Over the next four years, the band collected accolades, including Scene readers'-choice awards for best female vocalist, drummer, and regional rock band. The group appeared on numerous CD compilations and toured as far away as Texas, supporting an indie-release LP and an EP that was part of a development deal with Columbia Records. By 1999, they were all Franned out. Lashua and Lascko disappeared from the scene, holed up in their apartment, and went on a steady diet of ambient-pop Hooverphonic, rock-as-art Radiohead, and trip-hop.
The couple emerged in winter 2000, sharing their songs with Derek's brother Brett Lashua, a drummer who was playing in the Kent-based trip-hop act Full Blown Kirk -- just one blossoming project of Joe Minadeo, a prolific producer-musician fast growing into Akron music's benevolent Godfather. Brett played Racermason for Joe. Joe invited them to his studio. The four began collaborating with Minadeo on bass, working on individual parts in their home studios, e-mailing mp3 files back and forth.
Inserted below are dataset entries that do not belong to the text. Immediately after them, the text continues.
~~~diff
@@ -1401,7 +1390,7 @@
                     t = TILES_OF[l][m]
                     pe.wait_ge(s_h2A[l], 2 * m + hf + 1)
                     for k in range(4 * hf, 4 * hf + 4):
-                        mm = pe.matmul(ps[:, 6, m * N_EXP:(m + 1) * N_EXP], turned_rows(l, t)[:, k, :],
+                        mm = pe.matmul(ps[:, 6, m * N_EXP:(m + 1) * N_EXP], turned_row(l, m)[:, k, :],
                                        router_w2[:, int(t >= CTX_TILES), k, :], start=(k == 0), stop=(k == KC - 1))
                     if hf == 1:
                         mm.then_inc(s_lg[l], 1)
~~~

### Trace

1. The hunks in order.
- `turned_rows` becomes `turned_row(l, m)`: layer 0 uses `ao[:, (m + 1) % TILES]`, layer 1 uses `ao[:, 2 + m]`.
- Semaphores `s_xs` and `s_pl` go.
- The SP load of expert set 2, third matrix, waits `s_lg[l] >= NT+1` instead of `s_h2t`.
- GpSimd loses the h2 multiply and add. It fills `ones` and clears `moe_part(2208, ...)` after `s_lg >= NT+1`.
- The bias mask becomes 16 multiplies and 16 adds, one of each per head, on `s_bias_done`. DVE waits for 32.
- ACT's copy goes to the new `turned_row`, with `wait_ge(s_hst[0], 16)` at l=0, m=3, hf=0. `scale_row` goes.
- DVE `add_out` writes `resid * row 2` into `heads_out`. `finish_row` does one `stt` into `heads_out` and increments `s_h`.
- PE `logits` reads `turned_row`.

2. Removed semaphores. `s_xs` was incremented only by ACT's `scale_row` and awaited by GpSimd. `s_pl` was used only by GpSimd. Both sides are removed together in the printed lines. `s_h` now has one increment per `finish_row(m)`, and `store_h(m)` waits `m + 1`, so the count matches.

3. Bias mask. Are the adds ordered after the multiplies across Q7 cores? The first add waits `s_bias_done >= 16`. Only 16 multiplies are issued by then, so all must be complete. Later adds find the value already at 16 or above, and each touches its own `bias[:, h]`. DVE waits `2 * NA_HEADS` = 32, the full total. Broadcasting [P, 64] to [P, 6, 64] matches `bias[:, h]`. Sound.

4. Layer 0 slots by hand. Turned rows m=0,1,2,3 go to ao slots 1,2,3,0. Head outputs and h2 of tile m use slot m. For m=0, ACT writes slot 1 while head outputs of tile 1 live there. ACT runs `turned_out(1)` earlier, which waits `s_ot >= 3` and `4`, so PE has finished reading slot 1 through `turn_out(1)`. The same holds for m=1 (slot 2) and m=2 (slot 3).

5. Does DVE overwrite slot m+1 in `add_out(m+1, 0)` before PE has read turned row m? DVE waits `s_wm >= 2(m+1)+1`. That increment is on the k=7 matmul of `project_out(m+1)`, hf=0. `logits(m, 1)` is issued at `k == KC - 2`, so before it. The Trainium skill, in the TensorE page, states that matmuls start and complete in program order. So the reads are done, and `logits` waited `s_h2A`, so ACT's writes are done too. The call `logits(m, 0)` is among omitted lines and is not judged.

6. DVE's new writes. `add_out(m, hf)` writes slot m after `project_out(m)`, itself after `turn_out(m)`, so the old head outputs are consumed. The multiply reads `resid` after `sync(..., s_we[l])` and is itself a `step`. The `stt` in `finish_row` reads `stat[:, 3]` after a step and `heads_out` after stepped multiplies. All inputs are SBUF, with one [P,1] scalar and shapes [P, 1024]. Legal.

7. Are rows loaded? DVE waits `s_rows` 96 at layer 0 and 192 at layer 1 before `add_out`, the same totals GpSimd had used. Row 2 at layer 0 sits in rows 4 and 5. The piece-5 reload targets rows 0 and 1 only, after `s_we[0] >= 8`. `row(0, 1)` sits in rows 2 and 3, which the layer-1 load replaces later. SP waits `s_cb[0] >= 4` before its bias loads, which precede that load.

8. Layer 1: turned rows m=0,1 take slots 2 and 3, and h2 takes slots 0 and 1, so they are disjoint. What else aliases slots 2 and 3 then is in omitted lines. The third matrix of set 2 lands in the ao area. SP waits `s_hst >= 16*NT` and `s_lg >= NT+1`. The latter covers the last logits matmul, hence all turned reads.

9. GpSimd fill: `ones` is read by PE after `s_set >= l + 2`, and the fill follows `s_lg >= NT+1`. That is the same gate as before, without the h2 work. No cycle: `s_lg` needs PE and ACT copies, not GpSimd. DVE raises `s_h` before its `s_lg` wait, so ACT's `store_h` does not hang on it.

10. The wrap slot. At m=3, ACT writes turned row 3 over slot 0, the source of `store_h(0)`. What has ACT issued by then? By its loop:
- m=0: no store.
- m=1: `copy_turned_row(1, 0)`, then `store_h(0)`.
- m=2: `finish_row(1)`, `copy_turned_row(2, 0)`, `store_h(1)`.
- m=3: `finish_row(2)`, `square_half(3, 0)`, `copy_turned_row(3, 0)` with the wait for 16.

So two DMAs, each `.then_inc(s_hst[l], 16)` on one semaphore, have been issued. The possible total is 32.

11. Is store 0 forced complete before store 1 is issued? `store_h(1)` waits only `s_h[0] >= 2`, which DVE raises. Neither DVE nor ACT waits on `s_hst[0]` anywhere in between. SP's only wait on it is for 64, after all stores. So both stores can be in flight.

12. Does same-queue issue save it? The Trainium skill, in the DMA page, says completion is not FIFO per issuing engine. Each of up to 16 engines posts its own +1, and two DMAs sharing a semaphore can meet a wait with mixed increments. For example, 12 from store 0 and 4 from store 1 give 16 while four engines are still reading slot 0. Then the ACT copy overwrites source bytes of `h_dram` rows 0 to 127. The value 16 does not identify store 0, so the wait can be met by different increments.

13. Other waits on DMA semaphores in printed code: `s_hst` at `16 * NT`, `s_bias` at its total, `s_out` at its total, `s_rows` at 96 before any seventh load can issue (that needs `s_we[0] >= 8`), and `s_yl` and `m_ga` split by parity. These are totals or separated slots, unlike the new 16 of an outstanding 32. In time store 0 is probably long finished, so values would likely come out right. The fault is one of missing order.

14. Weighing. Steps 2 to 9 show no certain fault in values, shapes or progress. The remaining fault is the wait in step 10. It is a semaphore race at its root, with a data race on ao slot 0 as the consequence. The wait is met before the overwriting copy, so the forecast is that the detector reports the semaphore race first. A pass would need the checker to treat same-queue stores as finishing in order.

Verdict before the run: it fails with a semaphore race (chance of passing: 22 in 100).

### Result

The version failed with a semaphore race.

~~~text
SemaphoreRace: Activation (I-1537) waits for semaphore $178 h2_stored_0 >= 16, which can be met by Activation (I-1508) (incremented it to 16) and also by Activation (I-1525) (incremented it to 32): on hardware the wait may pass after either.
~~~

Over the next two years, they developed the makings of an LP. "We had an album's worth of material, and we had to call it something," says Derek. "As a kid, I had an imaginary friend named Rubbermason. But that didn't make a very good name." Racermason sounded better.
They Google-whacked it -- unlike their other prospective names, the search resulted in zero hits. "There it was," he continues. "And it had a very Japanime flair to it. We became a band at that point." Released in 2002, the noir With Everything seamlessly blends live percussion and sampled beats -- even the band has trouble recalling which parts are live and which are digital.
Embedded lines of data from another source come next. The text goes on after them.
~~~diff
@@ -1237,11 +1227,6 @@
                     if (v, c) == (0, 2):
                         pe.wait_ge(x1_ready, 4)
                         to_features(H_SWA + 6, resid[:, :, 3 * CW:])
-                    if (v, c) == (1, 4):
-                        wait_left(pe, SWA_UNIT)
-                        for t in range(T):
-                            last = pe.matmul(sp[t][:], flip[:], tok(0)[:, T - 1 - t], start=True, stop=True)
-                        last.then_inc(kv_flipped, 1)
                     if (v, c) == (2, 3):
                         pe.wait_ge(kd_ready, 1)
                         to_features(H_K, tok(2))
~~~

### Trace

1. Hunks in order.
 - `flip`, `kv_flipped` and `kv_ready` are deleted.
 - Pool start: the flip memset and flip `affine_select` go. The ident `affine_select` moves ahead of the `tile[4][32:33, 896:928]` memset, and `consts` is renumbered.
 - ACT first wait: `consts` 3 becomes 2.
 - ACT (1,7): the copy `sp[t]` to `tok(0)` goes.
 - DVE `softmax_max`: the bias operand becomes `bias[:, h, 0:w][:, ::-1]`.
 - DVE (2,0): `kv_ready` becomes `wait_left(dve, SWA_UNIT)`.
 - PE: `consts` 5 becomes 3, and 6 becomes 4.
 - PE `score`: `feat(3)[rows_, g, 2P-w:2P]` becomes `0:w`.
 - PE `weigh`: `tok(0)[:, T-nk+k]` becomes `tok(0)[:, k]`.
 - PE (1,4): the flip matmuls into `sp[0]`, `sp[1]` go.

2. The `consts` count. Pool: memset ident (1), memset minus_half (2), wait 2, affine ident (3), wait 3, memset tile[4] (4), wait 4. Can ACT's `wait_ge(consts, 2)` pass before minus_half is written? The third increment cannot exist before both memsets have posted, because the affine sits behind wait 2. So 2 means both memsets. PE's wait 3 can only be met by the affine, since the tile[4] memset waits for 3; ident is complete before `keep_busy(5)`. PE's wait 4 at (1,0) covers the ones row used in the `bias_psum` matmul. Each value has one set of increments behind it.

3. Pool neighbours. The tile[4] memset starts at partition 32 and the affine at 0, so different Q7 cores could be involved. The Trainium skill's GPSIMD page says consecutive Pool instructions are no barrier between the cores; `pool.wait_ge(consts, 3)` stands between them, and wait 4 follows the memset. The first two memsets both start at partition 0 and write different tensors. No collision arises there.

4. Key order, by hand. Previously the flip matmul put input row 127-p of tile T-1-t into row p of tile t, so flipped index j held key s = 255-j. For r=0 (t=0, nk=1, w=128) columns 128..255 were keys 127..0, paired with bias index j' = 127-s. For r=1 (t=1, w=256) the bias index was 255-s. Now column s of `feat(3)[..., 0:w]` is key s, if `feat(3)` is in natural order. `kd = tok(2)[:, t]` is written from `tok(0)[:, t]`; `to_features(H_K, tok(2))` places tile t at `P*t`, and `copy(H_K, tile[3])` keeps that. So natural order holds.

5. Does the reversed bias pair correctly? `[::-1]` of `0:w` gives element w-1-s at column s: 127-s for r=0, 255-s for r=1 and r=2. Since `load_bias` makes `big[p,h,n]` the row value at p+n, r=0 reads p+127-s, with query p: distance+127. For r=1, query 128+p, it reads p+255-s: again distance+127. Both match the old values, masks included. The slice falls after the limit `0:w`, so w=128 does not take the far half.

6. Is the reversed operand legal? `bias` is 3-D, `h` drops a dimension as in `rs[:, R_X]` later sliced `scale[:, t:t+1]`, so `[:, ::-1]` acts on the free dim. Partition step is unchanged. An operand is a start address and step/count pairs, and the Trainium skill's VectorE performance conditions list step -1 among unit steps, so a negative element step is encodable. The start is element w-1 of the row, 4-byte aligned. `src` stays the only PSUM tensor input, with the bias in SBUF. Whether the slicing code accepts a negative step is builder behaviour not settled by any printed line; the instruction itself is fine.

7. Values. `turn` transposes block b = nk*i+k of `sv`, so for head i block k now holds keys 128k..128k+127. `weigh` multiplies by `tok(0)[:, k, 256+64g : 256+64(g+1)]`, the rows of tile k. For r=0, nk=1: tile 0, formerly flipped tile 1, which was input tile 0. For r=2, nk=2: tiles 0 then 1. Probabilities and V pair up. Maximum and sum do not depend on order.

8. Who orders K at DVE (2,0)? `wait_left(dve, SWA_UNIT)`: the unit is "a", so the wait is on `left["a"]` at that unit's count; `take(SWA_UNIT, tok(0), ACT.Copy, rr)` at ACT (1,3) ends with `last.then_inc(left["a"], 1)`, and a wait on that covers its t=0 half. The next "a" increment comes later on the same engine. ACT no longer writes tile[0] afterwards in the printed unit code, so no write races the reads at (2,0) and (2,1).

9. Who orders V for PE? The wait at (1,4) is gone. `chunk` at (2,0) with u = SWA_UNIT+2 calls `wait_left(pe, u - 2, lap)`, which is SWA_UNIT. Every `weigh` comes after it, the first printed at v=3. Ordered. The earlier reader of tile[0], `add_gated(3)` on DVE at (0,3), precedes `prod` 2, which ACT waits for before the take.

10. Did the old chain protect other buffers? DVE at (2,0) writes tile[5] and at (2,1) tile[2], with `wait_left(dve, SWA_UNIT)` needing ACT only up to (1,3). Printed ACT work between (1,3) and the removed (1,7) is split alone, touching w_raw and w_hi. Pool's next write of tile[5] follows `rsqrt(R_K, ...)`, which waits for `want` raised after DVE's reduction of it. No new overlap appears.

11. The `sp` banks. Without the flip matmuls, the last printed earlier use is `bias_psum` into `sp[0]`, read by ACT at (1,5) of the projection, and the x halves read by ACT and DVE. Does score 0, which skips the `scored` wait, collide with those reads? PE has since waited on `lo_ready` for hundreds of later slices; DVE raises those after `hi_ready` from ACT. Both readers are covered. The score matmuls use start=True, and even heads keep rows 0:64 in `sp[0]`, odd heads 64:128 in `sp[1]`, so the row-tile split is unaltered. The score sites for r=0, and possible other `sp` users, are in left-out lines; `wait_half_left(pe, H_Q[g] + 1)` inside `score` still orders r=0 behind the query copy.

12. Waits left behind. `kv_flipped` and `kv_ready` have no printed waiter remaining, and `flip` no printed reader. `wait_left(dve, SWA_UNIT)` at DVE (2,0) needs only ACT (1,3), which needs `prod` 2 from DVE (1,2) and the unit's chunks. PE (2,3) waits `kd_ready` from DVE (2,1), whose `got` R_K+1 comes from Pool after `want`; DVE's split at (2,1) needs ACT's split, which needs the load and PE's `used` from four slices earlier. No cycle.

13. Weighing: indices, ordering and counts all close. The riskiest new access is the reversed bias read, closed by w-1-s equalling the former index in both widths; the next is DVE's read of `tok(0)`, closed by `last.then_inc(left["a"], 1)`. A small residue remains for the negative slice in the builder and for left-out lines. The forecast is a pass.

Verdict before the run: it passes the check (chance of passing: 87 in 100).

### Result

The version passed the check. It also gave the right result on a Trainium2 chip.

Like a torch singer, Lascko palpably yearns for a tender moment, as in the looped refrain to the album-closer "Little Happiness": "A little happiness thrown my way/A little play on words, perhaps." "We wanted to recreate what people were doing with machines and sequencers," says Tucker. "With electronic percussion, you get a different timbre of sound -- tasty beats, sparse, melodic. I associate that more with a jazz mentality than a trip-hop mentality." "It's not as mellow as Mazzy Star or hip-hop as Portishead," says Tucker. "For me, it's about the beauty.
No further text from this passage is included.